Qu’attend-on du processus init?

Le processus init se charge de lancer les services (daemons) et de mettre en place un environnement pour l’utilisateur (graphique, réseau, etc). Sa dernière action consiste généralement à présenter un écran d’authentification, laissant la main à l’utilisateur.

Un daemon est un processus qui tourne en arrière plan et qui supervise le système ou bien fournit des fonctionnalités à d’autres processus.

Le processus init a un status particulier.

  • Il est le tout premier processus appelé par le kernel (PID = 1).
  • Il est le parent de tous les processus qui deviennent orphelins.
  • Il reste vivant jusqu’à l’arrêt du système.
  • A l’arrêt du système, il est chargé de fermer tous les services et de quitter proprement.

Les différents processus init

Il existe différents processus init, dont les plus connus sont:

  • SysVinit: processus init historique, hérité de UNIX System V.
  • Upstart: sorti en 2006, à l’origine pour Ubuntu.
  • Systemd: sorti en 2010.

Systemd est destiné à remplacer SysVinit et Upstart sur toutes les grandes distributions (Debian, Ubuntu, Fedora, …).

Le fonctionnement de systemd diffère complètement de SysVinit et Upstart qui utilisaient principalement des scripts. Systemd permet une parallélisation des lancements des services et une activation à la demande de ceux-ci grâce à l’utilisation de sockets.

Solutions technologiques de systemd

Les dépendances entre les services compliquent beaucoup la conception d’un processus init. Une solution consiste à avoir un arbre statique des dépendances, et donc un ordre figé dans l’activation des services (solution SysVinit).

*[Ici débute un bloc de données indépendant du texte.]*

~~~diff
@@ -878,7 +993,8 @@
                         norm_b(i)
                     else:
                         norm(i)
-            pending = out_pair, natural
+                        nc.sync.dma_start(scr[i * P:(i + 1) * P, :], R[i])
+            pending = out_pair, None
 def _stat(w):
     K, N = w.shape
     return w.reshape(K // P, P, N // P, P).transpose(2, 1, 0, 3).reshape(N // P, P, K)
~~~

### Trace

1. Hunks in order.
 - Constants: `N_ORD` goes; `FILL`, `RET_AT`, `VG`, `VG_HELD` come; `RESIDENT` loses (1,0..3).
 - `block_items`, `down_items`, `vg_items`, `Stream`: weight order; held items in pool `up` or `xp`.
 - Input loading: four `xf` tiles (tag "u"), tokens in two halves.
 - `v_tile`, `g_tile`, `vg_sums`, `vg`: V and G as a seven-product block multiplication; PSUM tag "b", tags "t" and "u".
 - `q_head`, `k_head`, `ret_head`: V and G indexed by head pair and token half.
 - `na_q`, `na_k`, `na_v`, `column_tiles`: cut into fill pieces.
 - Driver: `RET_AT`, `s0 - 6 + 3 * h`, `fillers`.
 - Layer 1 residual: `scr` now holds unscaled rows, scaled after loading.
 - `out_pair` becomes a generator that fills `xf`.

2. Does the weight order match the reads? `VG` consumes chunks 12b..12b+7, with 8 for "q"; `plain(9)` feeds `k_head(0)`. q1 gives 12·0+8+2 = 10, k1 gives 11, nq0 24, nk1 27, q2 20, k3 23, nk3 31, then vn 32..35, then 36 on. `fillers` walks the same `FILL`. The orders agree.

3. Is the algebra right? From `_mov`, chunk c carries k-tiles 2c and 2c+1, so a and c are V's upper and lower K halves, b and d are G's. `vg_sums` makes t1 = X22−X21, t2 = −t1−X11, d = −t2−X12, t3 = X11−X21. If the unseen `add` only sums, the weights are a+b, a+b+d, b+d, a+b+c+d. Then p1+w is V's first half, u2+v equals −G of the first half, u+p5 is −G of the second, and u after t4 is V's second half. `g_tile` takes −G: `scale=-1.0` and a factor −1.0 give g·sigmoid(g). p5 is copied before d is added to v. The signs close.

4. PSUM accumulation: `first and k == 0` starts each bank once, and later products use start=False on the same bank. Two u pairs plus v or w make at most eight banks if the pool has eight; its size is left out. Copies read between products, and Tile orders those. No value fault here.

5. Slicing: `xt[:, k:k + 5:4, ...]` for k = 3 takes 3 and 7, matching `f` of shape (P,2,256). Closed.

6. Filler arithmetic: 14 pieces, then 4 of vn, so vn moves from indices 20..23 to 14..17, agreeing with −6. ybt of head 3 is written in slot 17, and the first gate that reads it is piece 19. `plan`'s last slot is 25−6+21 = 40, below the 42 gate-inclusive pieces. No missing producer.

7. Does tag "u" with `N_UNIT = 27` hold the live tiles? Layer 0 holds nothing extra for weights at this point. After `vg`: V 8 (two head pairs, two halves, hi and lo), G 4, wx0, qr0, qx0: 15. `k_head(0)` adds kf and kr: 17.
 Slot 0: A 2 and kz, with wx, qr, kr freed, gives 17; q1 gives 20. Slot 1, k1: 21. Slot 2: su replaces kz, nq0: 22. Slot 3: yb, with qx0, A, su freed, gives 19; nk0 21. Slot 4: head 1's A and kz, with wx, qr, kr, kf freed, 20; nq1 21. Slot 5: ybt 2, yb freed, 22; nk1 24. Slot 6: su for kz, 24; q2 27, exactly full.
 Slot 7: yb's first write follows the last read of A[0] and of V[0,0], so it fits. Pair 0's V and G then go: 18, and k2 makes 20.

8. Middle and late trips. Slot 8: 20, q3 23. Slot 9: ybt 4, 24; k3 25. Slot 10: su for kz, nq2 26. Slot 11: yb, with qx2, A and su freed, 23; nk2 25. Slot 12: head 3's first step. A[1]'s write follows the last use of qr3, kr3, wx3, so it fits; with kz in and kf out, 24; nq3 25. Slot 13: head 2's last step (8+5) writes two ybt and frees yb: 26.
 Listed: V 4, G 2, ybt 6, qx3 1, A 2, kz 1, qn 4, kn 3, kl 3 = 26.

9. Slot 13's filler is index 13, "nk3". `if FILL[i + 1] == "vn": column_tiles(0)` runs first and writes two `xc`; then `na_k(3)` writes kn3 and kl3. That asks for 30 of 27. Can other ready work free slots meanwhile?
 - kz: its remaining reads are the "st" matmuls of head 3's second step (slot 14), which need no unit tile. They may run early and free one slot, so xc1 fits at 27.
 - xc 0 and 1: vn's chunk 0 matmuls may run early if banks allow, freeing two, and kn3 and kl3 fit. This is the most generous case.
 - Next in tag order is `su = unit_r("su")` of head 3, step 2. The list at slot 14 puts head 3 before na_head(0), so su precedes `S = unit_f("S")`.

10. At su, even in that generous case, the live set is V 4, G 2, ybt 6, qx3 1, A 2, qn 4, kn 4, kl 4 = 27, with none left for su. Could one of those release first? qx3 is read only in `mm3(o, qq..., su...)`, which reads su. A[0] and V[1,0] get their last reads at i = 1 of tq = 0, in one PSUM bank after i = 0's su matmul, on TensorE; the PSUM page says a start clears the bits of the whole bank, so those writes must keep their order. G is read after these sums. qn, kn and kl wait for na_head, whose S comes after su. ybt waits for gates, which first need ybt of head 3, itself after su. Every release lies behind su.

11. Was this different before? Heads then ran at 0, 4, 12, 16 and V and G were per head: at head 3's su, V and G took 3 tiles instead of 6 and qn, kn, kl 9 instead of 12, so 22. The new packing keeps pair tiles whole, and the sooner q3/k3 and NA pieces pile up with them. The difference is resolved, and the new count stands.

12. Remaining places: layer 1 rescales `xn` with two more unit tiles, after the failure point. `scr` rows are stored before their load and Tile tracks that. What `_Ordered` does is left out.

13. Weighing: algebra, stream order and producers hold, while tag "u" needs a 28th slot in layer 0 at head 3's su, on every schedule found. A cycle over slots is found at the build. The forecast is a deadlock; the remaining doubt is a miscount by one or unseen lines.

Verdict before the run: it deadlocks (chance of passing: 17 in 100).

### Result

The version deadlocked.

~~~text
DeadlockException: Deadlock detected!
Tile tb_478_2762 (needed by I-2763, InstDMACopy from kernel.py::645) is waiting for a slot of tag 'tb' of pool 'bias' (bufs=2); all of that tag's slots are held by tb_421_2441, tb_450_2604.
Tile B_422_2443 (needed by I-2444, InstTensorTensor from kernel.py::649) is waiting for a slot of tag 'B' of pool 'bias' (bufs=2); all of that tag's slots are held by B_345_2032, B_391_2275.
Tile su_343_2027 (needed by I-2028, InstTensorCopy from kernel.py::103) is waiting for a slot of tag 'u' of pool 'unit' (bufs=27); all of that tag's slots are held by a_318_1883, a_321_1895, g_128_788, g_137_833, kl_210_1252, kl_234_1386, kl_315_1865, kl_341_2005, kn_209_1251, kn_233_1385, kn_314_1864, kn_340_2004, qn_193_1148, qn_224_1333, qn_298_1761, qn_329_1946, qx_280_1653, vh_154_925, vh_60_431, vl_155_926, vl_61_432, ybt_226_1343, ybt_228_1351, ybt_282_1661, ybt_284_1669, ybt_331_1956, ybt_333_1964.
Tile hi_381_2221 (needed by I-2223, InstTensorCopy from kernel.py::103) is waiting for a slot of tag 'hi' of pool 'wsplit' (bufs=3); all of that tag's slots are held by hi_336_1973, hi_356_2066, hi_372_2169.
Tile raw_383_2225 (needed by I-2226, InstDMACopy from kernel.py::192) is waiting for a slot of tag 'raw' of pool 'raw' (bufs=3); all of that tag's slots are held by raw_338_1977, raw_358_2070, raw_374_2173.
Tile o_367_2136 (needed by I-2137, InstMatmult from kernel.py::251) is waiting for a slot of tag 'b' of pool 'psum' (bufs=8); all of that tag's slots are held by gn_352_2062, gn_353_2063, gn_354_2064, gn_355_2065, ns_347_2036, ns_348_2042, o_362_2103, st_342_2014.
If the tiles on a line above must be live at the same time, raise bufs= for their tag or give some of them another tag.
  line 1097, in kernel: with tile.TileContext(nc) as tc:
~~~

Systemd propose de lancer les services en parallèle. L’activation d’un service est conditionnée par la création des sockets qui le lient aux autres services, sans attendre la fin de leur initialisation. Ainsi, même si les services dont il dépend n’ont pas fini de démarrer, les messages envoyés sont temporisés par le mécanisme de buffers intrinsèque aux sockets.

Systemd introduit différentes façons d’activer un service:

  • Socket-Based : connexion réseau, réception d’un paquet.
  • Bus-Based : utilisation de dbus.
  • Device-Based : détection d’un nouveau périphérique.
  • Path-Based : surveillance sur un chemin.
  • Timer-Based : tâche périodique.

Ces différents types d’activations, et en particulier l’utilisation de D-Bus, permettent non seulement de démarrer les services en parallèle mais aussi de les lancer à la demande.

 

Les services, en pratique

Après cette courte introduction à systemd, allons explorer les services et leurs dépendances, à l’aide de quelques outils pratiques.

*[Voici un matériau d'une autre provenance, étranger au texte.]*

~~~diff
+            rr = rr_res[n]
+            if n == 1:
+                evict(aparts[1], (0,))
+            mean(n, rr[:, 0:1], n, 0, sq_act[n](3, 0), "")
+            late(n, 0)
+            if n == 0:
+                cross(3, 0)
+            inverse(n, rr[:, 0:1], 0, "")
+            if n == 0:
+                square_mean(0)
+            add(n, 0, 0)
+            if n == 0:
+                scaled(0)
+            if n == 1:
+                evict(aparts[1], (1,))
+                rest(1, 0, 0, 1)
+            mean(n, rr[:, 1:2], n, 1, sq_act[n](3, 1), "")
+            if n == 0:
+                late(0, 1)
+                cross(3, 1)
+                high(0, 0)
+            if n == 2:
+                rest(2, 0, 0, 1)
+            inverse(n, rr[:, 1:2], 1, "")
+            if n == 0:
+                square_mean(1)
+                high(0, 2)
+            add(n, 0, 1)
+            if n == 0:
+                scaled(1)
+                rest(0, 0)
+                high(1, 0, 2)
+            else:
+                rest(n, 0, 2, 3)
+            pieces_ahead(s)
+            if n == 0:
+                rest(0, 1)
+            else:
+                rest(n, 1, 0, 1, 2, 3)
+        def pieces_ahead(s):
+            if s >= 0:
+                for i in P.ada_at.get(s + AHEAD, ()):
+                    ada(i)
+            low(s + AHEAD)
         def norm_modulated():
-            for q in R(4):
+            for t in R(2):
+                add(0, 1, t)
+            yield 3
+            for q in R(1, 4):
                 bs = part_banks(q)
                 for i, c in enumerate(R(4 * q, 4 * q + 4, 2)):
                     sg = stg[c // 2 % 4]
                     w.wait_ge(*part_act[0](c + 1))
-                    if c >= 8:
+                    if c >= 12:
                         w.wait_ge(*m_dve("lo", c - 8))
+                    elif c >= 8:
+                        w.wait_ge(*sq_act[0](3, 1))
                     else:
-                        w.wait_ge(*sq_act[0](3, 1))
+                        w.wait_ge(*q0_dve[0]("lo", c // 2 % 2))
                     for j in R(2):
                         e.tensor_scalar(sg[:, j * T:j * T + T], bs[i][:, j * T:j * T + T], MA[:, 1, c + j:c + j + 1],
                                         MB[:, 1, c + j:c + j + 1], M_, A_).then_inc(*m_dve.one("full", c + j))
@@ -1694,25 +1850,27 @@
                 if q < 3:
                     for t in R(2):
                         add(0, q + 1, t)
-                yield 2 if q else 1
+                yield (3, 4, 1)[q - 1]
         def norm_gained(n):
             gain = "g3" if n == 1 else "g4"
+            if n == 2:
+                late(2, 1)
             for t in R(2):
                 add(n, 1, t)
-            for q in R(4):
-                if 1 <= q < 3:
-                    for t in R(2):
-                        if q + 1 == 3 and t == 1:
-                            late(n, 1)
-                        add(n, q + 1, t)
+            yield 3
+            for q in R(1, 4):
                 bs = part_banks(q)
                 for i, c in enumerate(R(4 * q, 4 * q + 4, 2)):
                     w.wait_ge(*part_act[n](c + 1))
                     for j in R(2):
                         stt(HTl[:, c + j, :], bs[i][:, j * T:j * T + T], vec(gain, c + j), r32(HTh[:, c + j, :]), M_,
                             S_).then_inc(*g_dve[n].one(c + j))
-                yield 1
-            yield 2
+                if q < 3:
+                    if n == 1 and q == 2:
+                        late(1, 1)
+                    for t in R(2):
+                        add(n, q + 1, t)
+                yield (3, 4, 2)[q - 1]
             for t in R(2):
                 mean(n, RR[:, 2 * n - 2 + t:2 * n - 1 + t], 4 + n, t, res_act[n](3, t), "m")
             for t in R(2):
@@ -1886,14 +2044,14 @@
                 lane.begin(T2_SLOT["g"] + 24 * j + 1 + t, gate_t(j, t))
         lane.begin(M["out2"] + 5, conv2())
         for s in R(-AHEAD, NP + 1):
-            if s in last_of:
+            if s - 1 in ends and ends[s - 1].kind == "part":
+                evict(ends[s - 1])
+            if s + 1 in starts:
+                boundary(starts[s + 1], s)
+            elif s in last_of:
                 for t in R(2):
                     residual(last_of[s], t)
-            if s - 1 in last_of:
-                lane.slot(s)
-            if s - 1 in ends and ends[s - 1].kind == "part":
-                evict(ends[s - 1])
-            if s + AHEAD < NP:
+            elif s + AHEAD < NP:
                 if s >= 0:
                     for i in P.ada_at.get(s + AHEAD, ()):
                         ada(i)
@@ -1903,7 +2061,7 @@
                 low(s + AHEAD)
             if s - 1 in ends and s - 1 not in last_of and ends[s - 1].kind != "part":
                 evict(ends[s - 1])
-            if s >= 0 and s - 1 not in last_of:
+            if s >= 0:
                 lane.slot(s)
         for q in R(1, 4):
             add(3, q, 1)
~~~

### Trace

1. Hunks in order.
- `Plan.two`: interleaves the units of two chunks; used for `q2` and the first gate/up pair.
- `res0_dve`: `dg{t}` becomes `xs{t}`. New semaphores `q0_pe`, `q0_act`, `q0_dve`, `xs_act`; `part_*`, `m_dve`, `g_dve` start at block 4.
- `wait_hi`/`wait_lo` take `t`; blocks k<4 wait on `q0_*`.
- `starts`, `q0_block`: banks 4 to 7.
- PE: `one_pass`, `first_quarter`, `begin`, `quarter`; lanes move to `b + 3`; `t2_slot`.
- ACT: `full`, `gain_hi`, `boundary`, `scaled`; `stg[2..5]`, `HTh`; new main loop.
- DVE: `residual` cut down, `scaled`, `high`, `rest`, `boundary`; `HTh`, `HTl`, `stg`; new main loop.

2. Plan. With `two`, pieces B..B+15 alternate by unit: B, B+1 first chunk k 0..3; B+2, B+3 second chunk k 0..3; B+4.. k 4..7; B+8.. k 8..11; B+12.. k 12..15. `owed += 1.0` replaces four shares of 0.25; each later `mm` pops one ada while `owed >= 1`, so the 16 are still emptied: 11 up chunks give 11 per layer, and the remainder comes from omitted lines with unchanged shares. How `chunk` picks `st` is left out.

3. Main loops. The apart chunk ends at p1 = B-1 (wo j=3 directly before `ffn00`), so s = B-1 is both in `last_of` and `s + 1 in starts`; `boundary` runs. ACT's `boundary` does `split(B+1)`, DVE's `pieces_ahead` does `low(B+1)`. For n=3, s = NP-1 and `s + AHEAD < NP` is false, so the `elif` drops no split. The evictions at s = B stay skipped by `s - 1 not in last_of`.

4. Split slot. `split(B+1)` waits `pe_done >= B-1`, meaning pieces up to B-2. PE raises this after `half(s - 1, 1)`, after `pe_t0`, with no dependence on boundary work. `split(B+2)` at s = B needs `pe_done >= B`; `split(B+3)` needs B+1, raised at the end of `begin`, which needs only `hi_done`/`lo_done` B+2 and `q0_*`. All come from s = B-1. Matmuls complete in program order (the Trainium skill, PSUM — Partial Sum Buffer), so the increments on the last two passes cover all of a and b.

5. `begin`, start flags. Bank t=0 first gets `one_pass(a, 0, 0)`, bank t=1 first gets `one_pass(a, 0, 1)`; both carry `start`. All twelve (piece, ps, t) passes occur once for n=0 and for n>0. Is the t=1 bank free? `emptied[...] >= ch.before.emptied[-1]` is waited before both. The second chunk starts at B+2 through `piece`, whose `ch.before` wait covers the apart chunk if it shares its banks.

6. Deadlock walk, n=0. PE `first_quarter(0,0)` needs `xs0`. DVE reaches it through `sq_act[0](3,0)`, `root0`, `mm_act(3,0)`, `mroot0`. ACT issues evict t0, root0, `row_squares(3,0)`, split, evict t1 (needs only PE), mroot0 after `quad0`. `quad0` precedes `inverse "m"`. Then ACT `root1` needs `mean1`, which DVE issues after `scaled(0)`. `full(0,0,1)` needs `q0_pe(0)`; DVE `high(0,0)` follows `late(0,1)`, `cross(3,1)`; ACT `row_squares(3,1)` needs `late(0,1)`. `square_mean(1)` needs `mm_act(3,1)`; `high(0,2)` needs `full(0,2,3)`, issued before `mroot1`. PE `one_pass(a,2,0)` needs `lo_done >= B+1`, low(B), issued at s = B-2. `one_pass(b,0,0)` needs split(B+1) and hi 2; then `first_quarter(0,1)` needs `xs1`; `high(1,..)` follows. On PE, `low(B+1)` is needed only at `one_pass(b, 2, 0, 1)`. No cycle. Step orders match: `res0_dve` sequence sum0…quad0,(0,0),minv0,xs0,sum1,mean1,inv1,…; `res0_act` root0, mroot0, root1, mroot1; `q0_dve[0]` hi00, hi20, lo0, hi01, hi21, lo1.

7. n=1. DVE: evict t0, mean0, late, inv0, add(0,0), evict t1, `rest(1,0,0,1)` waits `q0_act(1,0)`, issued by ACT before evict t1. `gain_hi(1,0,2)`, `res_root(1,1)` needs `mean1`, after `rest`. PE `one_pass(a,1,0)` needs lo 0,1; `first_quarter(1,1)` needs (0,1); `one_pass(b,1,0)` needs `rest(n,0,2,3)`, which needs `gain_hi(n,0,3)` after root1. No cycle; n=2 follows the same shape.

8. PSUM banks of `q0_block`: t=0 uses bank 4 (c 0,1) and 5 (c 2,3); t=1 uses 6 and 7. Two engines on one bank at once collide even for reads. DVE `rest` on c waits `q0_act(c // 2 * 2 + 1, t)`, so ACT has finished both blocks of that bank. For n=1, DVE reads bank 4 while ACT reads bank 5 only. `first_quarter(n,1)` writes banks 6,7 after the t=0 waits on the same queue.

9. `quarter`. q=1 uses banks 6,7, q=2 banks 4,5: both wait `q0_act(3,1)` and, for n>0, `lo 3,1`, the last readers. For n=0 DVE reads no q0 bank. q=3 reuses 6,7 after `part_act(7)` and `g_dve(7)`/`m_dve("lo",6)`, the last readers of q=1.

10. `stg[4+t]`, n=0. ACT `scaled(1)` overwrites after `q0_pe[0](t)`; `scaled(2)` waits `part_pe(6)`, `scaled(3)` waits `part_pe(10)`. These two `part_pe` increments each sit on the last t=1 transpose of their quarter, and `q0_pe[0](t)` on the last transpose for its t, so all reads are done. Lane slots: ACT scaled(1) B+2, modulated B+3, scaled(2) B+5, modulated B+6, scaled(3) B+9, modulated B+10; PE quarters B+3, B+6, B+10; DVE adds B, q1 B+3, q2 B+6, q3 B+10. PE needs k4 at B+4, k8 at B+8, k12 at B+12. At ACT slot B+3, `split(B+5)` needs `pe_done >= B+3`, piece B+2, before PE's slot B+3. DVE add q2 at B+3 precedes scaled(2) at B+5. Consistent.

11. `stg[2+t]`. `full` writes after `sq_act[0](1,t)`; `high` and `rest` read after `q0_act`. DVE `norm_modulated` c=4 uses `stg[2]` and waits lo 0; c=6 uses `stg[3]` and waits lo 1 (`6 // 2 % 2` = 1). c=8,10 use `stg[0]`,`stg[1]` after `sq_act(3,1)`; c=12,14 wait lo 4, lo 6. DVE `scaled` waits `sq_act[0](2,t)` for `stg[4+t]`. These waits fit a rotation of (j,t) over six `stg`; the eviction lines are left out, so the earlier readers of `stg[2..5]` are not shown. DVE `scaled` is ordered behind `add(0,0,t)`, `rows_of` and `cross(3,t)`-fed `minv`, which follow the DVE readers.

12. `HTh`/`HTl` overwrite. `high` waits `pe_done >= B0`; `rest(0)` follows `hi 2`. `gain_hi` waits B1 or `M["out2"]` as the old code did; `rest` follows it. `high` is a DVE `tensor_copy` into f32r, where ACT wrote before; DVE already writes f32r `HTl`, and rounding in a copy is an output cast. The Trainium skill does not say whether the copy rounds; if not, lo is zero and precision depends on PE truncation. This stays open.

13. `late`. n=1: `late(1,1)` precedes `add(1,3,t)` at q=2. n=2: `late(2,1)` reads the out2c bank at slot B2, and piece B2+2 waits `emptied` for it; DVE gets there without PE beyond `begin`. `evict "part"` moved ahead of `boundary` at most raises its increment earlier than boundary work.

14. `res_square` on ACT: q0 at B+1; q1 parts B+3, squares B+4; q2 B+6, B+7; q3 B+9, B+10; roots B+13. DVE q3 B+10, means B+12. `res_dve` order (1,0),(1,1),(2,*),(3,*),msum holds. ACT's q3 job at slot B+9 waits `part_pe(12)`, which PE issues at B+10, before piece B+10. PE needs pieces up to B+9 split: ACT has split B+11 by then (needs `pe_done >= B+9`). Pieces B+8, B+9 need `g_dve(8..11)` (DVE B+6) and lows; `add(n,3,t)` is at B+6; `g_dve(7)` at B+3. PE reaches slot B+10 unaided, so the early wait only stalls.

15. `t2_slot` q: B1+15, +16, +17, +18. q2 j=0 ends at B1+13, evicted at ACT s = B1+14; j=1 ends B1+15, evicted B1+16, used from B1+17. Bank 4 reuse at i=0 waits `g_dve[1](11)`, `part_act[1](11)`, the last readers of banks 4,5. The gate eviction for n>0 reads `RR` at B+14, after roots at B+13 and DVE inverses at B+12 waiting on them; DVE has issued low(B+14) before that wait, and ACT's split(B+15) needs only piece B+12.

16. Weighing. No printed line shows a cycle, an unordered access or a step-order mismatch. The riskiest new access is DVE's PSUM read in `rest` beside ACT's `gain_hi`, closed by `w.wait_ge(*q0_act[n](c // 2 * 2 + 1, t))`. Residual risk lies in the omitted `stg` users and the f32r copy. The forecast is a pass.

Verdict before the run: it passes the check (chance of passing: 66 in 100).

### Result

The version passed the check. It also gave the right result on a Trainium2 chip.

A propos des services en place

L’ordinateur vient de démarrer. Il y a une page pour s’identifier, la barre des tâches indique la charge de la batterie, l’état du réseau, le volume audio, etc. Autrement dit, quand on prend enfin la main sur notre système, il y a déjà tout un ensemble de processus qui sont actifs.

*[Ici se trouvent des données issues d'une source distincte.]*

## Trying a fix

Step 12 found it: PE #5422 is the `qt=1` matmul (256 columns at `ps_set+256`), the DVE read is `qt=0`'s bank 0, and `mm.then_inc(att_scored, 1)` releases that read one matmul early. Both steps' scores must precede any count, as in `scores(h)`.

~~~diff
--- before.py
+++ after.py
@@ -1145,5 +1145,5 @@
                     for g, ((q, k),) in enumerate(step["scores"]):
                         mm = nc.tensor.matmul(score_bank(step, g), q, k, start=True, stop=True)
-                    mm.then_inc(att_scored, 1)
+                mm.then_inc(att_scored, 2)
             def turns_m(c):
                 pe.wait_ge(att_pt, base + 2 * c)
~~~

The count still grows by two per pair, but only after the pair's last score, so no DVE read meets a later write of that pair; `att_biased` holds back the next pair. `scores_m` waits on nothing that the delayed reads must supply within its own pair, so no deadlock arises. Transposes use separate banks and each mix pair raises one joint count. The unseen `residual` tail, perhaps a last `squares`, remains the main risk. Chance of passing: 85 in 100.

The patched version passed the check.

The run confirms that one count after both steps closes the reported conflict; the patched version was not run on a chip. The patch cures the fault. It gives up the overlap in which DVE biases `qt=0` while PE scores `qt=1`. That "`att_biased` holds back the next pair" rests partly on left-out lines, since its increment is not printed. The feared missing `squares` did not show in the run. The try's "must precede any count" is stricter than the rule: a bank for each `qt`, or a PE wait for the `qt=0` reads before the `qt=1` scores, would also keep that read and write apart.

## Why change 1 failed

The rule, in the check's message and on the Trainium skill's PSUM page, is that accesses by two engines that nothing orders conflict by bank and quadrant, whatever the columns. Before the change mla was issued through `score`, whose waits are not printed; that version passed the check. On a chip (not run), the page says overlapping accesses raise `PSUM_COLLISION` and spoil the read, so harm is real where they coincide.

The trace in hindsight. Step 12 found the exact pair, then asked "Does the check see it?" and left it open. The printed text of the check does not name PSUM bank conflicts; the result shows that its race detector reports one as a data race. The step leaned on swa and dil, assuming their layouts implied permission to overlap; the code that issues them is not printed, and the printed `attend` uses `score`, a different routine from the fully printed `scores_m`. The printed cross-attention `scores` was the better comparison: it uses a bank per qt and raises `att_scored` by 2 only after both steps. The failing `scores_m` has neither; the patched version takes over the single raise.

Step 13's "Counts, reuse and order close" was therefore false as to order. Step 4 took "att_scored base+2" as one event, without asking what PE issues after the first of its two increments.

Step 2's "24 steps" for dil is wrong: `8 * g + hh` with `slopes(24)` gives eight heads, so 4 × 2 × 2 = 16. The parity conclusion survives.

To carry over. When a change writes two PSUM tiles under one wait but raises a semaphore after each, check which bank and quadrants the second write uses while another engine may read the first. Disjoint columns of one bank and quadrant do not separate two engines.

Pour en avoir une liste, on peut utiliser systemadm (paquet systemd-gui ou systemd-gtk) :

capt_systemadm

En choisissant “Services” dans le menu déroulant de l’onglet “Units”, on affiche tous les services lancés sur le système. Cliquez sur un service et vous verrez apparaître diverses informations, dont une description, une liste des dépendances, le chemin où se trouve le fichier décrivant ce service, et bien sûr l’état du service.

Note : Les unités sont un concept introduit par systemd. Sans entrer dans les détails, systemd contrôle tout grâce aux unités. Une unité est un fichier. Il en existe 12 types. Certaines unités contiennent les informations spécifiques à un service (dépendances, exécutions, options), d’autres servent à définir des groupes en fonction des dépendances d’activation, ou encore permettent de gérer la communication entre services. Deux types sont importants : les unités services et les unités sockets. Le type d’une unité est indiqué par l’extension du nom du fichier (.service, .socket, .target, etc).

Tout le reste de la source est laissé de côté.